FG Commerce via Getty Images

Those most at risk of developing severe RSV are immunocompromised adults, the elderly, and young children. For other people, it will probably look like a normal upper respiratory infection.

In general, adults with a healthy immune system are able to “fight” this virus, but that does not stop transmission.

Adults who are not immunocompromised can “fight off” this virus due to their strong immune systems, so symptoms will more than likely be quite mild.

But, as COVID-19 shows, “a sniff for you might be OK, but [if spread], it could literally kill the little one and the old person,” Grover said. This is especially the case for adults who may be caregivers or relatives of children or people with weakened immune systems.
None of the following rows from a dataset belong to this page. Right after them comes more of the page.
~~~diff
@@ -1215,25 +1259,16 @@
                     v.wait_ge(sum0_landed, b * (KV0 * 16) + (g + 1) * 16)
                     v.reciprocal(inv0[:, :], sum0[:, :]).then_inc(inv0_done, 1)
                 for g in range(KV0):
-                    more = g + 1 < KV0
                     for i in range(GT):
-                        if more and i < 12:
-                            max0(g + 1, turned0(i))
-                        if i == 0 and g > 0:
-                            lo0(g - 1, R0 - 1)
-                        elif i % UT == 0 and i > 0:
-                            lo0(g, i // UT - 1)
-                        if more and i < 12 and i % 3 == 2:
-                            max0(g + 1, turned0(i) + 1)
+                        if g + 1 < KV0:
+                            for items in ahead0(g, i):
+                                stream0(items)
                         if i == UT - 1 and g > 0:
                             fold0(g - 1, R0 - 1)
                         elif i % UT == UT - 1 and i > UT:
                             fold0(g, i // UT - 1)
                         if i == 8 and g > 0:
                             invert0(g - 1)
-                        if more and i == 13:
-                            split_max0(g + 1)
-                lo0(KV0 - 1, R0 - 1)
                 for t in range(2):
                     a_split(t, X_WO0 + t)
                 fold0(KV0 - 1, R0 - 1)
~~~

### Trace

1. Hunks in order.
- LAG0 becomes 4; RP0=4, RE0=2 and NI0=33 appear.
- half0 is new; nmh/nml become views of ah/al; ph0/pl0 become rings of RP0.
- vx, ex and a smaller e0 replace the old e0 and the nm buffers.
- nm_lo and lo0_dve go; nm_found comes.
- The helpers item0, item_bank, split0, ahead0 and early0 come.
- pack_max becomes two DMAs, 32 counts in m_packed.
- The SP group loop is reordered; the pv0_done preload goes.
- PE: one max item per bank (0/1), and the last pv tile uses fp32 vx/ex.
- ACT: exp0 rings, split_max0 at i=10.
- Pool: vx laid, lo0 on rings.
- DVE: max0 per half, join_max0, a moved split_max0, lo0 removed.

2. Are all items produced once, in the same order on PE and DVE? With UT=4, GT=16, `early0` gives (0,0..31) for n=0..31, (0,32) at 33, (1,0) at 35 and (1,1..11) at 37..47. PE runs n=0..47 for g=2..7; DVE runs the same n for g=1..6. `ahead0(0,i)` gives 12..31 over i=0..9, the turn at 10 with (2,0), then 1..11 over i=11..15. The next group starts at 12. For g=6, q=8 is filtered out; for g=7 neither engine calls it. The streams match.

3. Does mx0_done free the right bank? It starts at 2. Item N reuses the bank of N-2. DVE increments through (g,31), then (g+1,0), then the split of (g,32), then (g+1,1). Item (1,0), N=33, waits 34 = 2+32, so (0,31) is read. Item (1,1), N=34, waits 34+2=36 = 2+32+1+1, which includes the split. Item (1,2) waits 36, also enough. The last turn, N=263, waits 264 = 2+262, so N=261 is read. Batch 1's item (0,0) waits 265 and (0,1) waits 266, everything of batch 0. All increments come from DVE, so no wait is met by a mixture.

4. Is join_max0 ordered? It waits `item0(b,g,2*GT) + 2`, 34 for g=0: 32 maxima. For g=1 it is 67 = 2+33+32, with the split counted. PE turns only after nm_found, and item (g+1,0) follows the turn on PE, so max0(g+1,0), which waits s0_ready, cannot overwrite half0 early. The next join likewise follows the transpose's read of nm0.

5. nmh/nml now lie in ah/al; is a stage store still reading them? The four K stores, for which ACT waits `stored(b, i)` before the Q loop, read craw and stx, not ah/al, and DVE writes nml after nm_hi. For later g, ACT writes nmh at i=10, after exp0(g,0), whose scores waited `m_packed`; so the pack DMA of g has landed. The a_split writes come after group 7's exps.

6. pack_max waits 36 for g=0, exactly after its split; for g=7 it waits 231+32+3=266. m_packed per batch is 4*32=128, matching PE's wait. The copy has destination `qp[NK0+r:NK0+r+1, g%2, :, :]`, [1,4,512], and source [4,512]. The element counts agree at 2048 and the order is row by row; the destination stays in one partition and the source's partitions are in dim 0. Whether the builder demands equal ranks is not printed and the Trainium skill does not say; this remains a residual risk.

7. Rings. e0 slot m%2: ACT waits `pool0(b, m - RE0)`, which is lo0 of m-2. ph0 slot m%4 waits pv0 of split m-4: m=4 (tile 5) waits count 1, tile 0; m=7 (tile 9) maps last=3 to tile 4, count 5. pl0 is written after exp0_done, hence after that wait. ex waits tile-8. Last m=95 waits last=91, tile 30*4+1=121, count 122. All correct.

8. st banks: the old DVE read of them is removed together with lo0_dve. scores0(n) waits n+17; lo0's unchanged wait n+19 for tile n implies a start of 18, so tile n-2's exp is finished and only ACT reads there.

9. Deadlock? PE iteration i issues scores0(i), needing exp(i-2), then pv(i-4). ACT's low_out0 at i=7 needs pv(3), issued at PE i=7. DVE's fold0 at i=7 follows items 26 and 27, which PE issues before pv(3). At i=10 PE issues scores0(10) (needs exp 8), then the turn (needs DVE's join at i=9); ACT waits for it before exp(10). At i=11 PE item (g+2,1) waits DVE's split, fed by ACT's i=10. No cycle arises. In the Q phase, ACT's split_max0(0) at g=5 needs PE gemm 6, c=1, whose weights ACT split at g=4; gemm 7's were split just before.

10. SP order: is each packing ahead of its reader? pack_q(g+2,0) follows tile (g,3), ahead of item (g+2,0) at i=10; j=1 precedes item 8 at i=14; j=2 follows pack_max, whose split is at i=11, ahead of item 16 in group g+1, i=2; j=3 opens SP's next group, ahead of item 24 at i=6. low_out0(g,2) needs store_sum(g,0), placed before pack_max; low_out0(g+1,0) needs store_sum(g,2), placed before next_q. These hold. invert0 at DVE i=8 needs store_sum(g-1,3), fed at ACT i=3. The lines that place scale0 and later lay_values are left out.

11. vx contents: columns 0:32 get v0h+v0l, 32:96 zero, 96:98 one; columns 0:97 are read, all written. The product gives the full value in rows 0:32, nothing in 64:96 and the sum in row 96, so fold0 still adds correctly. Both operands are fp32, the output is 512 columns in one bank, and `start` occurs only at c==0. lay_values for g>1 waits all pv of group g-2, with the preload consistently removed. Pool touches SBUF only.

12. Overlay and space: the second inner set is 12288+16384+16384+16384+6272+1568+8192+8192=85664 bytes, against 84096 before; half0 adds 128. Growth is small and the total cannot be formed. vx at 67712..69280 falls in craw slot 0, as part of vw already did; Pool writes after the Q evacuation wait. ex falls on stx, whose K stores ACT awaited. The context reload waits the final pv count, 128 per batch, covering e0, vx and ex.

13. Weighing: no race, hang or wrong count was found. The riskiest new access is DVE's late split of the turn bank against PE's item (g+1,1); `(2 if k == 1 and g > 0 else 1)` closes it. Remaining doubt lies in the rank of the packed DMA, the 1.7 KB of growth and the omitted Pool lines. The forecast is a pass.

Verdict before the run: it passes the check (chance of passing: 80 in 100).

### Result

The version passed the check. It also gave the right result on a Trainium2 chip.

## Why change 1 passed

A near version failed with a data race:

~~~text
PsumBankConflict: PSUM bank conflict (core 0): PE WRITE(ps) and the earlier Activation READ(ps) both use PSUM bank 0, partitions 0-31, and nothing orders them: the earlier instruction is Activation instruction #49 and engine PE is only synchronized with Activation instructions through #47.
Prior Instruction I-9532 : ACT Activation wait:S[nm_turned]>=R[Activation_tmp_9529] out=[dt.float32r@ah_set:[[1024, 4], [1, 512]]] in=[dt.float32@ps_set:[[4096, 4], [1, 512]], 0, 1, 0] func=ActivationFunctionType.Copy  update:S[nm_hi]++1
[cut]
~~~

Grover and Arias both said that to protect yourself and others, you should wear a mask in crowded spaces, stay home if you’re sick, practice good hand hygiene, and make sure you’re up to date on your COVID-19 vaccination, especially with the new COVID-19 bivalent booster, and you have had your flu shot.

There is no vaccine for RSV, although there are currently vaccines in development.

Arias noted that getting tested if you have symptoms is also a good idea, as it can determine the type of virus you have and the best treatment plan. There’s a three-in-one test that checks for influenza, RSV, and COVID-19.

It pays to be careful because three highly contagious and potentially deadly viruses spread so quickly. And in terms of RSV, “frankly right now I would consider everyone a carrier,” Grover said.